Dataset items:
▽
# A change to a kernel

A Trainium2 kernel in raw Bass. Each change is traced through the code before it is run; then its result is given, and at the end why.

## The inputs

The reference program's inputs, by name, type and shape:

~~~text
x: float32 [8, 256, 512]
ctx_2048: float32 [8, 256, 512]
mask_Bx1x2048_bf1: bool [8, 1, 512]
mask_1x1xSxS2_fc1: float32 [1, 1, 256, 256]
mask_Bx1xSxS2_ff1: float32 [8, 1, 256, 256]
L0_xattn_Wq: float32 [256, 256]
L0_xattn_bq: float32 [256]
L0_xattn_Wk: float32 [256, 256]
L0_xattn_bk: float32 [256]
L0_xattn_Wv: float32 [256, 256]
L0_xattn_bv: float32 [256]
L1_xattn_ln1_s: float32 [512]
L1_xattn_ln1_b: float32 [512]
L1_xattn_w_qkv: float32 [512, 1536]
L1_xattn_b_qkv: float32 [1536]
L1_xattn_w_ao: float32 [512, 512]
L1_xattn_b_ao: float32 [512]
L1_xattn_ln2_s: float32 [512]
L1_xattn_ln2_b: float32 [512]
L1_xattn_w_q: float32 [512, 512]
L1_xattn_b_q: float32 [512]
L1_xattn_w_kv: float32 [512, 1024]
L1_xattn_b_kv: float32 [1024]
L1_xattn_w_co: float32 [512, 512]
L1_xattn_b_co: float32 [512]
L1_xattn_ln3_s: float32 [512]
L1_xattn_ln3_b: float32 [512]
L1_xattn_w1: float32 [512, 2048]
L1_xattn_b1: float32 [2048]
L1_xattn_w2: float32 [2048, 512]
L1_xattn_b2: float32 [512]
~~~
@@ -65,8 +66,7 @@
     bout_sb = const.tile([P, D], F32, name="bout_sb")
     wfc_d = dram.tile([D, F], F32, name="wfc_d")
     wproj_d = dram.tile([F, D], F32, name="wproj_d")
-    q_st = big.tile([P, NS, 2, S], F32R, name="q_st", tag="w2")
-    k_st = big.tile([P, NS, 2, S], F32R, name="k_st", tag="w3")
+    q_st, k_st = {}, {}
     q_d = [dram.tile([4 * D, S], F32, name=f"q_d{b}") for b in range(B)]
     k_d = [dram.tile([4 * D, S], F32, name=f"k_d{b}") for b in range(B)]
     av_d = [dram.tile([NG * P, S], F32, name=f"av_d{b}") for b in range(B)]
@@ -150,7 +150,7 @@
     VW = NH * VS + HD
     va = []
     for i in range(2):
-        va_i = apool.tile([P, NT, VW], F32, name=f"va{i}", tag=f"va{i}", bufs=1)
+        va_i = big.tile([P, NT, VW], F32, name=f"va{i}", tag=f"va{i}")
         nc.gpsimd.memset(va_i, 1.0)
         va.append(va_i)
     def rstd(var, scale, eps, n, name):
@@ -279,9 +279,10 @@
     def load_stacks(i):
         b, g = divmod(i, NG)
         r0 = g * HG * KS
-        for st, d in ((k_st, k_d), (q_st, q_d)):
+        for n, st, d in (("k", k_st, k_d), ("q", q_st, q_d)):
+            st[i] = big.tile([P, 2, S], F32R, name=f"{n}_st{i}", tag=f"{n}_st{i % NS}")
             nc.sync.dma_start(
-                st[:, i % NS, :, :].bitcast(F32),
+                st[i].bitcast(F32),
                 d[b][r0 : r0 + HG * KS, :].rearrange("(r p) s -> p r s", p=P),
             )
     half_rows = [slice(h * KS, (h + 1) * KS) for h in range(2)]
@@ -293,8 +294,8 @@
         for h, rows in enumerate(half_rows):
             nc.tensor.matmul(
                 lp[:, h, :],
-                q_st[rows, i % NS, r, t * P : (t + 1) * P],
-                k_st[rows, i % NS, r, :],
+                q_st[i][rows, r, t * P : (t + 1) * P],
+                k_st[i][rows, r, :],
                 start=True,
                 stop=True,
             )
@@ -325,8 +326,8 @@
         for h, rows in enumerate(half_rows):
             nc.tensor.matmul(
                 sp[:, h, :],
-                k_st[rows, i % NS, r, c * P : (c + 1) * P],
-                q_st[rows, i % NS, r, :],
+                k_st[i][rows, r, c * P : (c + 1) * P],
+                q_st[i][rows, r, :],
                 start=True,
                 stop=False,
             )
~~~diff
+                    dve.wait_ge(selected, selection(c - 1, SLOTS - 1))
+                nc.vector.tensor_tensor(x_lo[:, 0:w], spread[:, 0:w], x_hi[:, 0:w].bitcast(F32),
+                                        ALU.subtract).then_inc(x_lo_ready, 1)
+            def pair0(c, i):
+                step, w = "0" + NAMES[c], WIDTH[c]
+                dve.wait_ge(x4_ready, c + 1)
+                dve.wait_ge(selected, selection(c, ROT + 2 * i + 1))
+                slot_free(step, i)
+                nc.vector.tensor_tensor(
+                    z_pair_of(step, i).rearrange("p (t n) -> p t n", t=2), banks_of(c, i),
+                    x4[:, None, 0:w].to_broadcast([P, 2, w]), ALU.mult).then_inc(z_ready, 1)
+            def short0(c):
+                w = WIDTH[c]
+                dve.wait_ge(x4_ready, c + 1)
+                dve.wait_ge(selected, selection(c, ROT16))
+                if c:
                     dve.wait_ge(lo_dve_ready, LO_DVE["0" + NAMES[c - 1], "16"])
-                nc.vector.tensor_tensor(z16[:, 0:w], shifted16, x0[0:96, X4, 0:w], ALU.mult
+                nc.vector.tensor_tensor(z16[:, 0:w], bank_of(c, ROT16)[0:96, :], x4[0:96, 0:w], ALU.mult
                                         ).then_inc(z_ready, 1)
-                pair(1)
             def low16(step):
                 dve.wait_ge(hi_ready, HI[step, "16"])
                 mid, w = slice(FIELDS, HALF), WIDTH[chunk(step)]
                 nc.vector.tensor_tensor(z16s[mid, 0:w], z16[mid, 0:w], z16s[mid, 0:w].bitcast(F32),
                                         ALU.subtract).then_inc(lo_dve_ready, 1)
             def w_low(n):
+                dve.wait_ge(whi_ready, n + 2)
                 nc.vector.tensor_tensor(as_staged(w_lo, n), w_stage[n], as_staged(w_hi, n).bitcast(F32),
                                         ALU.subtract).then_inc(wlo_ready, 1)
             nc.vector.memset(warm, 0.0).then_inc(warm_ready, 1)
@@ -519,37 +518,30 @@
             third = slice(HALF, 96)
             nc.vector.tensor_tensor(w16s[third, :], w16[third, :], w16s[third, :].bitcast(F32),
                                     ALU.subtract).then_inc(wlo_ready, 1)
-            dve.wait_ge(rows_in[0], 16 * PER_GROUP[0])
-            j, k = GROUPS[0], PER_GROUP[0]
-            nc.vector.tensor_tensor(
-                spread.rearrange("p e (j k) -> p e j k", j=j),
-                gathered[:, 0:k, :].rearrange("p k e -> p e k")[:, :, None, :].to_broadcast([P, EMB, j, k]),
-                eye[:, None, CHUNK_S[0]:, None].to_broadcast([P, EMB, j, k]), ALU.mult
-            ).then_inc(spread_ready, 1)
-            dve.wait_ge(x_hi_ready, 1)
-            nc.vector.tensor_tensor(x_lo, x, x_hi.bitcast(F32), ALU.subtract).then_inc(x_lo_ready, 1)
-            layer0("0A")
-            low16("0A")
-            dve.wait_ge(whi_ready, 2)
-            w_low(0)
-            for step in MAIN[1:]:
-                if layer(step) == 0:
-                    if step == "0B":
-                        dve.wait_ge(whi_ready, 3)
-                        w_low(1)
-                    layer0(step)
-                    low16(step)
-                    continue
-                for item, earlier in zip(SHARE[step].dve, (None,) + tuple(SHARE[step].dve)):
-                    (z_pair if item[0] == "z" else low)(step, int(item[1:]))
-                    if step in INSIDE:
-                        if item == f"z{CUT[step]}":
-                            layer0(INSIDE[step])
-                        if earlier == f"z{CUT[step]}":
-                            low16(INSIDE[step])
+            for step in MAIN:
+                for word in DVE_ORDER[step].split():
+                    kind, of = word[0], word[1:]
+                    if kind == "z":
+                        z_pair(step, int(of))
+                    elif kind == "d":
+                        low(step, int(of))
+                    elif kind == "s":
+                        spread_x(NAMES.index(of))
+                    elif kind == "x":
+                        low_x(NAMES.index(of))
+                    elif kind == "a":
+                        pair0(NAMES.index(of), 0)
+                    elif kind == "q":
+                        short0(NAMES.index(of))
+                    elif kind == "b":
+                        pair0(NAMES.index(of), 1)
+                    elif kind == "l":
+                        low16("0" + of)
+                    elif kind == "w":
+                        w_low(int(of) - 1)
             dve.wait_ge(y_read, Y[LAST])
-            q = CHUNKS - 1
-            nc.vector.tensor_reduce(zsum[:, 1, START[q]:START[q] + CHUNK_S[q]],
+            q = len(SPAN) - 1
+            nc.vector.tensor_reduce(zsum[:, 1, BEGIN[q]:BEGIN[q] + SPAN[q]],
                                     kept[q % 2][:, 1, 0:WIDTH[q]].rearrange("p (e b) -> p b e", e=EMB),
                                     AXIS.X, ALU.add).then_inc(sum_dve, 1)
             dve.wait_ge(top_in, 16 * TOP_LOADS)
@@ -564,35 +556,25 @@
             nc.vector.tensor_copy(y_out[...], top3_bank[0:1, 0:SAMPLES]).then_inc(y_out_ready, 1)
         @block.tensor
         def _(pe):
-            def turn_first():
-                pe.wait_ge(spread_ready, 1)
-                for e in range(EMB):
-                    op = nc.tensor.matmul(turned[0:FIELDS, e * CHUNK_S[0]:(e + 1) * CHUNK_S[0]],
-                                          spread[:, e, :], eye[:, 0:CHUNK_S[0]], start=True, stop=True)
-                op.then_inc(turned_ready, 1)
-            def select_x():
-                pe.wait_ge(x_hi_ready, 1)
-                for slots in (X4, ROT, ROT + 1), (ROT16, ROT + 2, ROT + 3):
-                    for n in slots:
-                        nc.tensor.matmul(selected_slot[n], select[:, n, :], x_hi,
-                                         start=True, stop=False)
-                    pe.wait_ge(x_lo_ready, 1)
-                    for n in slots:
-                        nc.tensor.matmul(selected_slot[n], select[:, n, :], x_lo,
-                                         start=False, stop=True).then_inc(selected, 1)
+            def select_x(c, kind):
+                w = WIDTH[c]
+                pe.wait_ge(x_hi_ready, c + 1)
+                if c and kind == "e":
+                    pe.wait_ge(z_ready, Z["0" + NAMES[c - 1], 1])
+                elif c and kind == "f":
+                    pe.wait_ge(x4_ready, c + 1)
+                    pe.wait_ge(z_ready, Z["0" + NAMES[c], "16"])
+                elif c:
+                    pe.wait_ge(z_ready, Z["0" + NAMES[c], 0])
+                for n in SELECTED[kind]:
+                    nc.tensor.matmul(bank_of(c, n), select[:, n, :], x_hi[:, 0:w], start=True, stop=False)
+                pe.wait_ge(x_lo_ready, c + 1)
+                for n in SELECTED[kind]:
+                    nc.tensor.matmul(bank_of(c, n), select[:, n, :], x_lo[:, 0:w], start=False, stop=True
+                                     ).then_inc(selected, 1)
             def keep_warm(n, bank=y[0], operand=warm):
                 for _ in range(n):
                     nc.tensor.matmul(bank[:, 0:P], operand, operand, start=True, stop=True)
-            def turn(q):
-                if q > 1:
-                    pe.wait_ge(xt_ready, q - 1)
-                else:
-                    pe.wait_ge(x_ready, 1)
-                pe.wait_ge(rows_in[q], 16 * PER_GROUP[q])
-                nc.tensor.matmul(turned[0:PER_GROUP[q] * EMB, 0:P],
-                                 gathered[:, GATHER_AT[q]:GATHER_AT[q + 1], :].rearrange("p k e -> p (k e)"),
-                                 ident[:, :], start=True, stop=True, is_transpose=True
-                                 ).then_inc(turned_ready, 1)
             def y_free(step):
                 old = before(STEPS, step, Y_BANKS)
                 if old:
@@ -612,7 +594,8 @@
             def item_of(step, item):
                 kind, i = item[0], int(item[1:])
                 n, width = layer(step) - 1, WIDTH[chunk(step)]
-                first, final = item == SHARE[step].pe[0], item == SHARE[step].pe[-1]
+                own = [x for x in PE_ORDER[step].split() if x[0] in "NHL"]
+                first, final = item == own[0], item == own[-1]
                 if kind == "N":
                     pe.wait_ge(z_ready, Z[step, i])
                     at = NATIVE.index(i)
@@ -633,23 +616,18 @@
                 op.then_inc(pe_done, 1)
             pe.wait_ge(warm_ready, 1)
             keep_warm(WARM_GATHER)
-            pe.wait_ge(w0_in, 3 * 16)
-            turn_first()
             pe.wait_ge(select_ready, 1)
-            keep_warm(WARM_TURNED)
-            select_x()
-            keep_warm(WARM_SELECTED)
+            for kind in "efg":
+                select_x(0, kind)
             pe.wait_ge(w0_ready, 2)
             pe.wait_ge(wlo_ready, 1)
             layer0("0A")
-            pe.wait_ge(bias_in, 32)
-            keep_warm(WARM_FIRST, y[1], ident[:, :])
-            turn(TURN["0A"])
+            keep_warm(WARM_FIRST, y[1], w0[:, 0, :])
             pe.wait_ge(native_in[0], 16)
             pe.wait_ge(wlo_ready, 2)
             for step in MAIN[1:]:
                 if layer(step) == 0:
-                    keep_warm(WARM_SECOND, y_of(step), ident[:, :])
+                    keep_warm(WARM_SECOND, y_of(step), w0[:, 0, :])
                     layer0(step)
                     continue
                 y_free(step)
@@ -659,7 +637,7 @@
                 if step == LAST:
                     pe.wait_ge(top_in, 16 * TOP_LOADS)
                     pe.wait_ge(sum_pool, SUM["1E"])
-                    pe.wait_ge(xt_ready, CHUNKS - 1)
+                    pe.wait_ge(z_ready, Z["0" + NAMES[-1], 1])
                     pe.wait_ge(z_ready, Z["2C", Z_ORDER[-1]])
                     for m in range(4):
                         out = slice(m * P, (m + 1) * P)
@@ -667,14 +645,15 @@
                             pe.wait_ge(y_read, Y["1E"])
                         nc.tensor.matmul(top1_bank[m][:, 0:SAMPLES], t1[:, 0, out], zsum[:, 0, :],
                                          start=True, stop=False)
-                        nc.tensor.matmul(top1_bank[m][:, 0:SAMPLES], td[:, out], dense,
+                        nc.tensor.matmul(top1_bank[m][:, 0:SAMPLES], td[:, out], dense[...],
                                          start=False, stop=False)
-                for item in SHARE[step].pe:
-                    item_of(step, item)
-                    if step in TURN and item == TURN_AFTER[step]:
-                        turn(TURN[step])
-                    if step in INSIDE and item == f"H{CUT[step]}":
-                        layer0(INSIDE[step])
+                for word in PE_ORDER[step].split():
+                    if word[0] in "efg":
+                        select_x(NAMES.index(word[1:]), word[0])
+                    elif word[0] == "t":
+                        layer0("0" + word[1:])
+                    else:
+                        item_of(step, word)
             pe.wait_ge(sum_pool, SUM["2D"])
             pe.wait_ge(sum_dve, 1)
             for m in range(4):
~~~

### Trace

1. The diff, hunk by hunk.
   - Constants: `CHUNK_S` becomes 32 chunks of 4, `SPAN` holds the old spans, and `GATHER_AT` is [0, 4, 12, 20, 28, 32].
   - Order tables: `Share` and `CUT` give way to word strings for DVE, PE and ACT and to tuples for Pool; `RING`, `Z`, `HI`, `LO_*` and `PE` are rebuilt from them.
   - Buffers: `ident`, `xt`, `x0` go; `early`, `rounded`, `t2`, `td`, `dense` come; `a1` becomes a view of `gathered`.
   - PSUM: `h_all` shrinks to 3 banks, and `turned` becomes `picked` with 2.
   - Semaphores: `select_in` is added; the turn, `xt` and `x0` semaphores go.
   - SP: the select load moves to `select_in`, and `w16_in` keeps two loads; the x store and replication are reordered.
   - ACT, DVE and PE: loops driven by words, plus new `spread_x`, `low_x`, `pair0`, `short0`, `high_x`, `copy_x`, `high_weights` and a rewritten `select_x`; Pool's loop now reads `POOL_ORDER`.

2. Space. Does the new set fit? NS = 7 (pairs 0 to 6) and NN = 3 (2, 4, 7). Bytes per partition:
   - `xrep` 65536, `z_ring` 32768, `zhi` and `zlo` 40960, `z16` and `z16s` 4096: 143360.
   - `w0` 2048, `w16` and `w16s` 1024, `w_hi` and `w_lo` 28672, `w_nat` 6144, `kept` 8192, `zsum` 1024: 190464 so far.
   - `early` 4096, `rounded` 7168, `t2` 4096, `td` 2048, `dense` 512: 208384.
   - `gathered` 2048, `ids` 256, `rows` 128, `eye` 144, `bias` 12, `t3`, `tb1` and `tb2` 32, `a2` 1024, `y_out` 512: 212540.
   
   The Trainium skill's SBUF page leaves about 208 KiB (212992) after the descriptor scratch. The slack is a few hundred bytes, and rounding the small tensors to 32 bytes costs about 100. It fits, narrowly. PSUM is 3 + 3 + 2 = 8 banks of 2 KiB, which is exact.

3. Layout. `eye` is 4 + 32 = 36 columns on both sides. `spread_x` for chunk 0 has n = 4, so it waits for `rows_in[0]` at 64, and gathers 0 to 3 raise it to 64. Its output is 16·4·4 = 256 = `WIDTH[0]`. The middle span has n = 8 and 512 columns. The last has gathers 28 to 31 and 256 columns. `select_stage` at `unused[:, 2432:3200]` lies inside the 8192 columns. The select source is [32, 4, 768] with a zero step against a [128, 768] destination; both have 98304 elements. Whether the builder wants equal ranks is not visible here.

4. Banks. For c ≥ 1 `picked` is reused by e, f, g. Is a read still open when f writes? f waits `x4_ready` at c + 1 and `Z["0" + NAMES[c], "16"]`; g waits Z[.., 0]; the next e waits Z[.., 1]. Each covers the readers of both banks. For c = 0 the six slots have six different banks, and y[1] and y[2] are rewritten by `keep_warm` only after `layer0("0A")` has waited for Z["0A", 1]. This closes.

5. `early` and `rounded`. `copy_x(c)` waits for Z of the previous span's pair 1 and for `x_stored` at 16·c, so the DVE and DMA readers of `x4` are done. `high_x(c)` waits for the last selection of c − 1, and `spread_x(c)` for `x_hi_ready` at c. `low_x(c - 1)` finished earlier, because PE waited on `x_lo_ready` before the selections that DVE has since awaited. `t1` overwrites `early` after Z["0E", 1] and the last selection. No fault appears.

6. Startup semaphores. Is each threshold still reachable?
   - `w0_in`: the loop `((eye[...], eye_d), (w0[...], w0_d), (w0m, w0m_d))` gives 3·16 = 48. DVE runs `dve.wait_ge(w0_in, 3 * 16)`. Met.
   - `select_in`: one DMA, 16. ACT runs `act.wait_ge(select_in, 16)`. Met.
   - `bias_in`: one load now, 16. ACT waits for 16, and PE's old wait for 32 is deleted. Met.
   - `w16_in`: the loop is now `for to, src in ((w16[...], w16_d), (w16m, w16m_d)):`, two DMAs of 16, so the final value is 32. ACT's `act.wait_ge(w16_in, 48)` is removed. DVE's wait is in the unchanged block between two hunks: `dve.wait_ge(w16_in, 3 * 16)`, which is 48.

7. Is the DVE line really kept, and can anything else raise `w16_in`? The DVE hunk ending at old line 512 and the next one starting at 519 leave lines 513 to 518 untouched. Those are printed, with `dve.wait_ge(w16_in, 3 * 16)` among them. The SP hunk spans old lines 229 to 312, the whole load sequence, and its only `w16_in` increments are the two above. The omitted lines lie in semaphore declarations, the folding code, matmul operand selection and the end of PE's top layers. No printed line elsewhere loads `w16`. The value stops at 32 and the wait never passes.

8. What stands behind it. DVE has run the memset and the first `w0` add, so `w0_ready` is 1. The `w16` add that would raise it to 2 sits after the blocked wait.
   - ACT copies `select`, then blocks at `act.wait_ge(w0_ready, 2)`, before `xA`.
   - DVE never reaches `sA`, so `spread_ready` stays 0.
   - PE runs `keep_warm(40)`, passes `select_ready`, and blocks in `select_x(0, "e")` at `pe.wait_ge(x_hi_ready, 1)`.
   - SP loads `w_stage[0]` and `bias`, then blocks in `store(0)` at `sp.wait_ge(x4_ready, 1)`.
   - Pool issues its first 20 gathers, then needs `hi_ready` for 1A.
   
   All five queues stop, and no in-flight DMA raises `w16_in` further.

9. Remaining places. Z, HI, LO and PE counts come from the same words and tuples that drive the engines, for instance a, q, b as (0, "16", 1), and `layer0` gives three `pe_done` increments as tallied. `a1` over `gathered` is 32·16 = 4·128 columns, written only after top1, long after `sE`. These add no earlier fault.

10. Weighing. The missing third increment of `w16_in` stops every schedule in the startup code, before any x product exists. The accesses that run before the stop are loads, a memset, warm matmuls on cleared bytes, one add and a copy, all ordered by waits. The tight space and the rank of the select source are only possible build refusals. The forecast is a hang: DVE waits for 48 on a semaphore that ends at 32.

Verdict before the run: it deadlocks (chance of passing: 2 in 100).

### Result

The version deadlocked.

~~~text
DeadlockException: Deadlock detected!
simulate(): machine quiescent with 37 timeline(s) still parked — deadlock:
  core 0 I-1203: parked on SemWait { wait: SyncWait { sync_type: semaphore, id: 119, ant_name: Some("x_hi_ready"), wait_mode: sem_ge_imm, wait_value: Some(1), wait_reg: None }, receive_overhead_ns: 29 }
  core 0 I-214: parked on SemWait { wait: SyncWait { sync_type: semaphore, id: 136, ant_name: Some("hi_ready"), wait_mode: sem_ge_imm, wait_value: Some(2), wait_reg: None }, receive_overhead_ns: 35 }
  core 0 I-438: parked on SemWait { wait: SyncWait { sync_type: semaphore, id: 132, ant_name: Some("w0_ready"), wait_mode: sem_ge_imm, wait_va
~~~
△
What needs to be done:
Filter the records above for lines with "gives".

Output of the task:
   - `w0_in`: the loop `((eye[...], eye_d), (w0[...], w0_d), (w0m, w0m_d))` gives 3·16 = 48. DVE runs `dve.wait_ge(w0_in, 3 * 16)`. Met.
9. Remaining places. Z, HI, LO and PE counts come from the same words and tuples that drive the engines, for instance a, q, b as (0, "16", 1), and `layer0` gives three `pe_done` increments as tallied. `a1` over `gathered` is 32·16 = 4·128 columns, written only after top1, long after `sE`. These add no earlier fault.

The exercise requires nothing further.